Raw Physical Power from Bourne’s Male Swans

United KingdomUnited Kingdom  Tchaikovsky, Swan Lake: New Adventures, Matthew Bourne (director/choreographer) Edinburgh Festival Theatre, 23.04.2014 (SRT)

Chris Trenfield as The Swan in Matthew Bourne's Swan Lake.  Photo by Helen Maybanks
Chris Trenfield as The Swan in Matthew Bourne’s Swan Lake.
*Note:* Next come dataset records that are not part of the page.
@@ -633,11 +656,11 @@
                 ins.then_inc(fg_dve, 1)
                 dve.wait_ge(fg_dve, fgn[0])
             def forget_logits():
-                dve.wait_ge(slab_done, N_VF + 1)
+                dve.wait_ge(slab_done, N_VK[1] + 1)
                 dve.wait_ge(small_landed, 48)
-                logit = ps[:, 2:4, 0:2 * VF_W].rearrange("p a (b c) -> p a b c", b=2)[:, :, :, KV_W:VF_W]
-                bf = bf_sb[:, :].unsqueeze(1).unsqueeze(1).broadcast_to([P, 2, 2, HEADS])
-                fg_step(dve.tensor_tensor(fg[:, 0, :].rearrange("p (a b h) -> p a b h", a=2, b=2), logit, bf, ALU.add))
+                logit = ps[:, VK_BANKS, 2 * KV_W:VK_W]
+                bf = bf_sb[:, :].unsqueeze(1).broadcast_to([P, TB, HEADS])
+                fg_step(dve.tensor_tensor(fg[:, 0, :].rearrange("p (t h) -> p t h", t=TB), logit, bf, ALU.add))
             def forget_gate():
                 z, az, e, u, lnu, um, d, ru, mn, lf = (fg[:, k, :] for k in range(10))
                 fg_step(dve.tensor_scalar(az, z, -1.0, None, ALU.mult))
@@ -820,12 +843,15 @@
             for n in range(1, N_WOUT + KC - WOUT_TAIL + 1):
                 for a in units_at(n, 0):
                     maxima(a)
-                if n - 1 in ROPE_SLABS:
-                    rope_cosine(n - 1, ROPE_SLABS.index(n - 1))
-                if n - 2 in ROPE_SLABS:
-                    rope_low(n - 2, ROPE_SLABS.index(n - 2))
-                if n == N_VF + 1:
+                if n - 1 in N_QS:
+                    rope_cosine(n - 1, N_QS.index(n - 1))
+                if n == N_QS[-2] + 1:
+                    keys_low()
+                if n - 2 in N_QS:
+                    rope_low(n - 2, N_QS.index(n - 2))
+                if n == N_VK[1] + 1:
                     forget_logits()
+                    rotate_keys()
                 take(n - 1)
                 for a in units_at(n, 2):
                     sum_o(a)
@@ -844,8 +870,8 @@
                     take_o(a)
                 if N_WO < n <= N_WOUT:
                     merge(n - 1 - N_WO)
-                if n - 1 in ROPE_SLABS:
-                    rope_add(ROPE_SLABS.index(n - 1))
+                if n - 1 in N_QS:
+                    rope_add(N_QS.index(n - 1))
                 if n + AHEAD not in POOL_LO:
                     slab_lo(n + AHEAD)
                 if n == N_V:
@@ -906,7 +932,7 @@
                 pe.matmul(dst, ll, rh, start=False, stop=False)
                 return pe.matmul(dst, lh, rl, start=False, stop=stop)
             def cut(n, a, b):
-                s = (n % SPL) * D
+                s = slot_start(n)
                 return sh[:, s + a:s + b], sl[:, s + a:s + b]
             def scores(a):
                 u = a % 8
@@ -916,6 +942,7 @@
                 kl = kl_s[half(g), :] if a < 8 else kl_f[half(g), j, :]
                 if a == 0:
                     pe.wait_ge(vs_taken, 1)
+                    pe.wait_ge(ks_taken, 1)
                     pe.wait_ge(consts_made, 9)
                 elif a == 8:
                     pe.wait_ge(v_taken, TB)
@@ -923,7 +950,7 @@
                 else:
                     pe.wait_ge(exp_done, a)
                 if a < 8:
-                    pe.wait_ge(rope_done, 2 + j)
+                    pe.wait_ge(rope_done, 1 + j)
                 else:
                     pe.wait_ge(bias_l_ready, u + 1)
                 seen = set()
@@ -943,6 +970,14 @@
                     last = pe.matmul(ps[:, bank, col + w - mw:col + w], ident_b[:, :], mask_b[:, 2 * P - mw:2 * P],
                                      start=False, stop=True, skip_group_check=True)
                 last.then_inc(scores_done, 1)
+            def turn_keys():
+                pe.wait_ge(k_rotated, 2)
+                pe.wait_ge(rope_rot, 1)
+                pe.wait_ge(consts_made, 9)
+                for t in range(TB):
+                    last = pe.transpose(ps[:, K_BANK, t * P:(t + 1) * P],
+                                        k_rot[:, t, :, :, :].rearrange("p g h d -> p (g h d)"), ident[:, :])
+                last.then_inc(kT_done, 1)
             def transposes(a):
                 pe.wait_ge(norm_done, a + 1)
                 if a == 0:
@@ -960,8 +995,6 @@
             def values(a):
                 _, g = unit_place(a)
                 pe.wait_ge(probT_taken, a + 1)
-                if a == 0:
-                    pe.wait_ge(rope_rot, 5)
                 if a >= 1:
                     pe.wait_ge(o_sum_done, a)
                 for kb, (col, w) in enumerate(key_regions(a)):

Photo by Helen Maybanks

More than any of his other creations, it was Swan Lake that really made Matthew Bourne’s name when it first appeared in 1995.  Now it has all the hallmarks of a classic.  Its key feature of the male troupe of swans remains its hallmark, but its themes of sexual awakening, fantasy and madness are all the more relevant.

In whichever reading, sublimated sexuality is a central theme of Swan Lake, but Bourne’s male swans make it a story of homoerotic desire that simultaneously liberates and destroys the young prince.  Public attitudes towards homosexuality have changed enormously in the last 19 years, so this element no longer has the same power to shock, but the raw physical power of the male swans is something that remains undimmed.  I’ve never seen more avian swans than these on a ballet stage, their angular, spiky poses sitting alongside the grace of their arm movements, and evoking both the beauty and the threatening nature of the swan as a creature.  Another virtue of having a male Swan lead is that, unlike almost any other version of the story, there is no sense whatsoever of the Prince saving the Swan: if anything it is the other way round, as the Prince’s relationship with the Swan enables him to shake off the constraints of his court upbringing (whose stultifying lifestyle is so effectively evoked in the first act) and come into his true self for the first time: it is this that makes the Prince’s joy at the end of the second act so entrancing.

But is any of it real?  That’s the central question of Bourne’s take on the story, particularly as the third act descends into fantasy and horror, with the Prince’s Oedipal longings for his mother juxtaposed with his desire for the dark stranger who appears at the third act ball.  Bourne completes his conundrum triumphantly, though, with an extraordinarily powerful final scene which simultaneously resolves the prince’s relationship with both his mother and his Swan lover.  It’s one of those theatrical moments that really hits you in the gut, and couldn’t even be dimmed by the fact that Tchaikovsky’s magnificent score was played from a recording rather than live.  As far as the dancing itself goes, I found the crowd dances in the public scenes rather ordinary, but this only served to point up the poetry of the swan scenes, which combined velvety grace with a hint of danger in a very compelling way.  I particularly loved the “Little Swans”; no delicate flowers but sassy, streetwise kids who could hold their own in any fight.

It’s hard to imagine how the performances in this revival could be bettered.  Liam Mower gets the nerdy awkwardness of the prince just right, and in the chimerical role of the Swan, Chris Trenfield captures the majesty and the danger of both the Swan and the Stranger.  Saranne Curtin is a detached but attention-grabbing queen, and Carrie Johnson puts in a star turn as the Prince’s Girlfriend.  This is a show that we’ll still be talking about in another 19 years, but don’t waste your time and catch it while you can.